For a moment, let’s entertain a hypothetical. Let’s say you have an excellent paper on your hands about the impact of smoke on the lungs. Your team is about to submit it for publication: pretty exciting! When you get your paper back from the publisher, it’s mostly good news: they’re willing to publish your paper with the caveat that you add a diagram of the lungs to your paper as a visual aid of the systems impacted. The problem? You have no idea where you could acquire an image that would suit this task that wouldn’t potentially violate copyright.
With this conundrum, one of your coauthors suggests a solution: why not generate one? They have a subscription to Midjourney, the AI software that can generate images from text. Why not give Midjourney a summary of the diagram you need, have it generate it, and then use that for your paper. After checking the journal’s policies on AI (it’s allowed with disclosure), you do just that, glad to have quickly moved past that stumbling block.
Pretty great, right? It sure sounds like it, until you take a look at the images Midjourney generated. Because on closer inspection, there are some problems.
Below is an image I generated in CoPilot for this blog post. I didn’t ask it to do something as complicated as making a diagram of how smoking impacts the lungs; instead I asked for just a diagram of human lungs. Here is what I got, with my notes attached.
Alright, so this might not be our best image. Thankfully, we have others. Let’s take a look at another image from the same prompt and see if it does a better job.
So what happened here? To explain how this image went terribly wrong, it’s best to start with an explanation of how AI actually works.
When we think of AI, we generally think of movies like The Terminator or The Matrix, where robots can fully think and make decisions, just like a human can. As cool (or terrifying depending on your point of view) as that is, such highly developed forms of artificial intelligence still solely exist in the realm of science fiction. What we call AI now is something known as generative AI. To vastly simplify the process, generative AI works as follows: you take a computer and feed it a large amount of information that resembles what you want it to possibly generate. This is known as “training data.” The AI then attempts to replicate images based on the original training data. (Vox made a video explaining this process much better than I can). So for example, if I feed an AI picture of cats, over time, it identifies aspects of cats across photos: fur, four legs, a tail, a nose,etc. After a period of time, it then generates images based on those qualities. And that’s how we get websites like “These Cats Do Not Exist.”
If you take a look at “These Cats Do Not Exist” you might notice something interesting: the quality of fake cat photos varies widely. Some of the cats it generates look like perfectly normal cats. Others appear slightly off; they might have odd proportions or too many paws. And a whole other contingent appears as what can best be described as eldritch monstrosities.
The reason for the errors in both our above images and our fake cats is due to the fact that the AI doesn’t understand what we are asking it to make. The bot has no concept of lungs as an organ, or cats as a creature; it merely recognizes aspects and characteristics of those concepts. This is why AI art and AI images can look impressive on the surface but fall apart under any scrutiny: the robot can mimic patterns well enough, but the details are much harder to replicate, especially when details vary so much between images. For example, consider these diagrams of human cells I had AI generate for this blog post.

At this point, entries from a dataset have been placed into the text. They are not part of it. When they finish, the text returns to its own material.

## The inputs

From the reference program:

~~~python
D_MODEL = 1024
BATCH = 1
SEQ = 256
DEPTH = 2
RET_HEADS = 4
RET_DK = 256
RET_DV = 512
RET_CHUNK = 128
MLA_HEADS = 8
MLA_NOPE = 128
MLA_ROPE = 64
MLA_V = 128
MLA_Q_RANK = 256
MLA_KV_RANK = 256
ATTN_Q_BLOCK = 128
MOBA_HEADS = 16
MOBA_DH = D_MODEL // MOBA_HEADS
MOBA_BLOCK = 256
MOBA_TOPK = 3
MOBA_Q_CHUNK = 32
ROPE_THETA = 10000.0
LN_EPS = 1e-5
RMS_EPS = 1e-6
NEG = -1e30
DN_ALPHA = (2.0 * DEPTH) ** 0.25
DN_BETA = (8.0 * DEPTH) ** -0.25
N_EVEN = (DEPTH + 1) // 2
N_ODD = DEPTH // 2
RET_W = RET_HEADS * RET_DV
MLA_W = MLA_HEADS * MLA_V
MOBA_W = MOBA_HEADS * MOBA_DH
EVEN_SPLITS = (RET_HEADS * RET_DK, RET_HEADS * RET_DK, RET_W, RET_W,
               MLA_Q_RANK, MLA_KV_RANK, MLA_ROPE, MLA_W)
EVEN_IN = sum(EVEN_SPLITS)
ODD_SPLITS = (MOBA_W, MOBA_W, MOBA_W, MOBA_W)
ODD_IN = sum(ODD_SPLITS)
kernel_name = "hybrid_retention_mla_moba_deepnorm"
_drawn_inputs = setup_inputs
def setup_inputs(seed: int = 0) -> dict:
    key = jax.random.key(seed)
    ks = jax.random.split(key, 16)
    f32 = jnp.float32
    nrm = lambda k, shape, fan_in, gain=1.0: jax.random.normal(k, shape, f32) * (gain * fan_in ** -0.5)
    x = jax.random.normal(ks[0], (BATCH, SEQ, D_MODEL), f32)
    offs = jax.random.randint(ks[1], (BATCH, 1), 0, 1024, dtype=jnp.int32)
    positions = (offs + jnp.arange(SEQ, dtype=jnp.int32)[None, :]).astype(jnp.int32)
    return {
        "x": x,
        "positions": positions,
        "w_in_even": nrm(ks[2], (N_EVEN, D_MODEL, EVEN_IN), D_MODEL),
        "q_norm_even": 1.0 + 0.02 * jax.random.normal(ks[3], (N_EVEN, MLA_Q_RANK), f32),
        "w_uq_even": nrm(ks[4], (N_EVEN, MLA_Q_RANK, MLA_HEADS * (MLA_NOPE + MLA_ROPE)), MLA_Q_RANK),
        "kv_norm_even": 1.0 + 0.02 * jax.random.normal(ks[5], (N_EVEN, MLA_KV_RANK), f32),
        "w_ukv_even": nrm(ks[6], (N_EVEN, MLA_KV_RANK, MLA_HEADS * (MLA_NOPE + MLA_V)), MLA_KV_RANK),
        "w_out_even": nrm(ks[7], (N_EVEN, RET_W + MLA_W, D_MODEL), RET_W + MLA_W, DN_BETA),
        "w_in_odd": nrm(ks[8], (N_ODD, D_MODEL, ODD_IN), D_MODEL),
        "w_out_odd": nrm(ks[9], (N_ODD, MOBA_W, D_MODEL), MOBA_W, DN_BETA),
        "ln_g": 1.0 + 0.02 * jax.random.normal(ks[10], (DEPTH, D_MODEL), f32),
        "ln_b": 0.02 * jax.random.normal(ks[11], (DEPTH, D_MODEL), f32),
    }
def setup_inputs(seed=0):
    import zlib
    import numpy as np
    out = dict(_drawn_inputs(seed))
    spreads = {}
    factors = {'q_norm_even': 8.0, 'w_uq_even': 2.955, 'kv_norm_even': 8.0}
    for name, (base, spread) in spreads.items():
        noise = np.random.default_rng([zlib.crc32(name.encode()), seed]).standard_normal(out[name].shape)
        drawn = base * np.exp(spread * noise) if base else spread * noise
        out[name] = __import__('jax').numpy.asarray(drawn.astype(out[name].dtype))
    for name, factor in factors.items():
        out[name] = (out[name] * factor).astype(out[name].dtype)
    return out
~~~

Our AI doesn’t do bad in some regards: it understands the importance of a nucleus, and that a human cell should be round. This is pretty consistent across the images I had it make. But when it comes to showcasing other parts of the cell we run into trouble, given how differently such things are presented in other diagrams. The shape that one artist might decide to use for anaspect of a cell, another artist might draw entirely differently. The AI doesn’t understand the concept of a human cell, it is merely replicating images it’s been fed.
These errors can lead to embarrassing consequences. In March, a paper went viral for all the wrong reasons; the AI images the writers used had many of the flaws listed above, along with a picture of a mouse that was rather absurd. While the writers disclosed the use of AI, the fact these images passed peer review with nonsense text and other flaws, turned into a massive scandal. The paper was later retracted.

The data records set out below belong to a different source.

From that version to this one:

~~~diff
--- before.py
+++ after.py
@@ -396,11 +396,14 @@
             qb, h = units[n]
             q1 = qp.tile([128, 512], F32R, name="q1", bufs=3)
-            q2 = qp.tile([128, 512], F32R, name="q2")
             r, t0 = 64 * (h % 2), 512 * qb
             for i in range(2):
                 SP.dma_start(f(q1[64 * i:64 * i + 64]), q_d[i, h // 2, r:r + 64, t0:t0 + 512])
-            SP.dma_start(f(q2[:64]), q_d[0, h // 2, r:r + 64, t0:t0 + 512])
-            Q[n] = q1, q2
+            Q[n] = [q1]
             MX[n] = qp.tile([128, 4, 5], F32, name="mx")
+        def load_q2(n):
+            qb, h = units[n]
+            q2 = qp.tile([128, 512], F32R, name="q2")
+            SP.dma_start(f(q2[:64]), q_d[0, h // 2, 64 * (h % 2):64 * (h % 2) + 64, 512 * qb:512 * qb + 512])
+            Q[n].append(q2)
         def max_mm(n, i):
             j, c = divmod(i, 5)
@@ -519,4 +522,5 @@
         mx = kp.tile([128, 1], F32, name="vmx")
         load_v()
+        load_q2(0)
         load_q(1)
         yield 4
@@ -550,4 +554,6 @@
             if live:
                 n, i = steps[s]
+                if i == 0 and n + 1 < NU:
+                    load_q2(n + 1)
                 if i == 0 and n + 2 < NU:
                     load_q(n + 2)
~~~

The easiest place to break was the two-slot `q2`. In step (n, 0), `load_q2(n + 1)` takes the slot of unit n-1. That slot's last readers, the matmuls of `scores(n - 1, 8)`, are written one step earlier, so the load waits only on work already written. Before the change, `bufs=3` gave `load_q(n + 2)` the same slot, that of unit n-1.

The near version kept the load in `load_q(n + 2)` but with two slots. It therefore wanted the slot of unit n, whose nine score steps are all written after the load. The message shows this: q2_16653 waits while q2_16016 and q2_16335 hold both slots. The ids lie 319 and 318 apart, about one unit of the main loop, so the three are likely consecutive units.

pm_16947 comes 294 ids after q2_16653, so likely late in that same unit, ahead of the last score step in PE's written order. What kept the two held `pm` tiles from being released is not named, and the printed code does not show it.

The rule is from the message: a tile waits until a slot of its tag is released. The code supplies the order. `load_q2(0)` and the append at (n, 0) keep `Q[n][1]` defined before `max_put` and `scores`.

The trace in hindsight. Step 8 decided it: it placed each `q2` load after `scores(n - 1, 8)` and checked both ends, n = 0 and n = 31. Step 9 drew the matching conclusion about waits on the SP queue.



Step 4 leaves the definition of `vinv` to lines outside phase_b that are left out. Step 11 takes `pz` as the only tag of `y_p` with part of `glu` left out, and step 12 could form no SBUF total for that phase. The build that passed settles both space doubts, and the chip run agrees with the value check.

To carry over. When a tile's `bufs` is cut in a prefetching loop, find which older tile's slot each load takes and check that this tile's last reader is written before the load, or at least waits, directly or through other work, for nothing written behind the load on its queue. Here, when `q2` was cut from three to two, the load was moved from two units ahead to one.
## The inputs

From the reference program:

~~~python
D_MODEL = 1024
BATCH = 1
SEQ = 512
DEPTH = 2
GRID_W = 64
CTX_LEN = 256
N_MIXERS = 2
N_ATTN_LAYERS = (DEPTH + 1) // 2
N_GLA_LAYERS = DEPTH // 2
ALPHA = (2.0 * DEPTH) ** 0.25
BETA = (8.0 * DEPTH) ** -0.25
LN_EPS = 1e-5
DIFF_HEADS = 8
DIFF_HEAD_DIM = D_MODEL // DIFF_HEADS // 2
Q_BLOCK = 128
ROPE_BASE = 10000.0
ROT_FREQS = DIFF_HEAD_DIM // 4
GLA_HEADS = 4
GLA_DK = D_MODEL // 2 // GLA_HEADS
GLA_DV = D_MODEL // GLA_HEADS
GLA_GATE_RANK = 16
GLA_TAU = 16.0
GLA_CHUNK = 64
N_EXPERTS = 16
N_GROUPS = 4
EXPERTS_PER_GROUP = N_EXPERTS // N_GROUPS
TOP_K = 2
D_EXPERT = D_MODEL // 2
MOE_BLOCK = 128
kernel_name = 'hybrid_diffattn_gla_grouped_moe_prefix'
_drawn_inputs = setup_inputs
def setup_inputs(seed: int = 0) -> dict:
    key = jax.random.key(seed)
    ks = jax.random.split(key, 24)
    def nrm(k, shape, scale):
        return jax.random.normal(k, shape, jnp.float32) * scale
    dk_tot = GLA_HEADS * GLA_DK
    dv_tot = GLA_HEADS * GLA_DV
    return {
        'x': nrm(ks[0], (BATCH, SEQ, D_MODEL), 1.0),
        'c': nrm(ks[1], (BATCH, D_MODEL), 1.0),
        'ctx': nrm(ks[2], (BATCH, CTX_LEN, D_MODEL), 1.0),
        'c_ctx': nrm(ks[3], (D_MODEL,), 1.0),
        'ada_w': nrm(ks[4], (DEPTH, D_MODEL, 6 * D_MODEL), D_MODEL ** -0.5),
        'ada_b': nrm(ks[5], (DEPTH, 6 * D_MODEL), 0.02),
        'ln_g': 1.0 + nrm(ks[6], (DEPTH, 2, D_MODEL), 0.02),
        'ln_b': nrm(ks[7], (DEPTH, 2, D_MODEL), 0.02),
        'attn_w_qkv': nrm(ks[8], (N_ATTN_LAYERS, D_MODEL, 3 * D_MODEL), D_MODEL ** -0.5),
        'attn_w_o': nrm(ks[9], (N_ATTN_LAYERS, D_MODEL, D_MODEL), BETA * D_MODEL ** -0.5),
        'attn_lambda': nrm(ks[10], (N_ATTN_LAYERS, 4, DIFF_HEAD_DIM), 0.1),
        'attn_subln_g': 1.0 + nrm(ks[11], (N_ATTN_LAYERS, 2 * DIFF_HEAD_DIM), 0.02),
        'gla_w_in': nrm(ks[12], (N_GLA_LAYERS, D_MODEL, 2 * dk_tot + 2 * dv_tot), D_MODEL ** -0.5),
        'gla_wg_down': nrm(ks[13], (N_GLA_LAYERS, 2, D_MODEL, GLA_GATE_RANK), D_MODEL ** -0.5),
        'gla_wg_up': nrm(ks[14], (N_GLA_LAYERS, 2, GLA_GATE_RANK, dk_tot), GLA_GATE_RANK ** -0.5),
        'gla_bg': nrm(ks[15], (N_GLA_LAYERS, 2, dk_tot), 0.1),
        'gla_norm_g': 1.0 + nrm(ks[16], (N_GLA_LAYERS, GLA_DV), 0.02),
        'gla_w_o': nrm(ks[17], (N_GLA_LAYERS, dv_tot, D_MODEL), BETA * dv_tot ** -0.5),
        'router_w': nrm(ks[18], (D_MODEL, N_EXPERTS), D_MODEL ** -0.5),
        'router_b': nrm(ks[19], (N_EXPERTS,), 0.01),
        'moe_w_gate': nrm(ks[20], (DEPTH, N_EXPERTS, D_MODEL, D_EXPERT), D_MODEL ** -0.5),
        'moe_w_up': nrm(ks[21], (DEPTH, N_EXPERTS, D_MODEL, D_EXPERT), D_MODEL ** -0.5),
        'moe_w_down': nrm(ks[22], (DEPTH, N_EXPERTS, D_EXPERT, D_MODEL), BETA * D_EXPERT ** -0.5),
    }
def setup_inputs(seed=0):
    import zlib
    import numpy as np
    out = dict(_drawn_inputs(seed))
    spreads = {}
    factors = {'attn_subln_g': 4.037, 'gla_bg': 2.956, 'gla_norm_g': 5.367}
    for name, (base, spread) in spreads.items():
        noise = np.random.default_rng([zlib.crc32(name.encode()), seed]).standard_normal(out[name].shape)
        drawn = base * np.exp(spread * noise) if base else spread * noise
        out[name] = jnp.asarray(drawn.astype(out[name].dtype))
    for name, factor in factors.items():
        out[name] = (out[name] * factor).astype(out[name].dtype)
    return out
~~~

Let’s go back to our hypothetical. If you need images for your paper or project, instead of using AI, why not use some of Himmelfarb’s resources? On this Image Resources LibGuide, you will find multiple places to find reputable images, with clear copyright permissions. There are plenty of options from which to work.
As for our AI image generators? If you want to generate photos of cats, go ahead! But leave the scientific charts and images for humans.
Sources:
- Ai Art, explained. YouTube. June 1, 2022. Accessed April 19, 2024. https://www.youtube.com/watch?v=SVcsDDABEkM.
- Wong C. AI-generated images and video are here: how could they shape research? Nature (London). Published online 2024.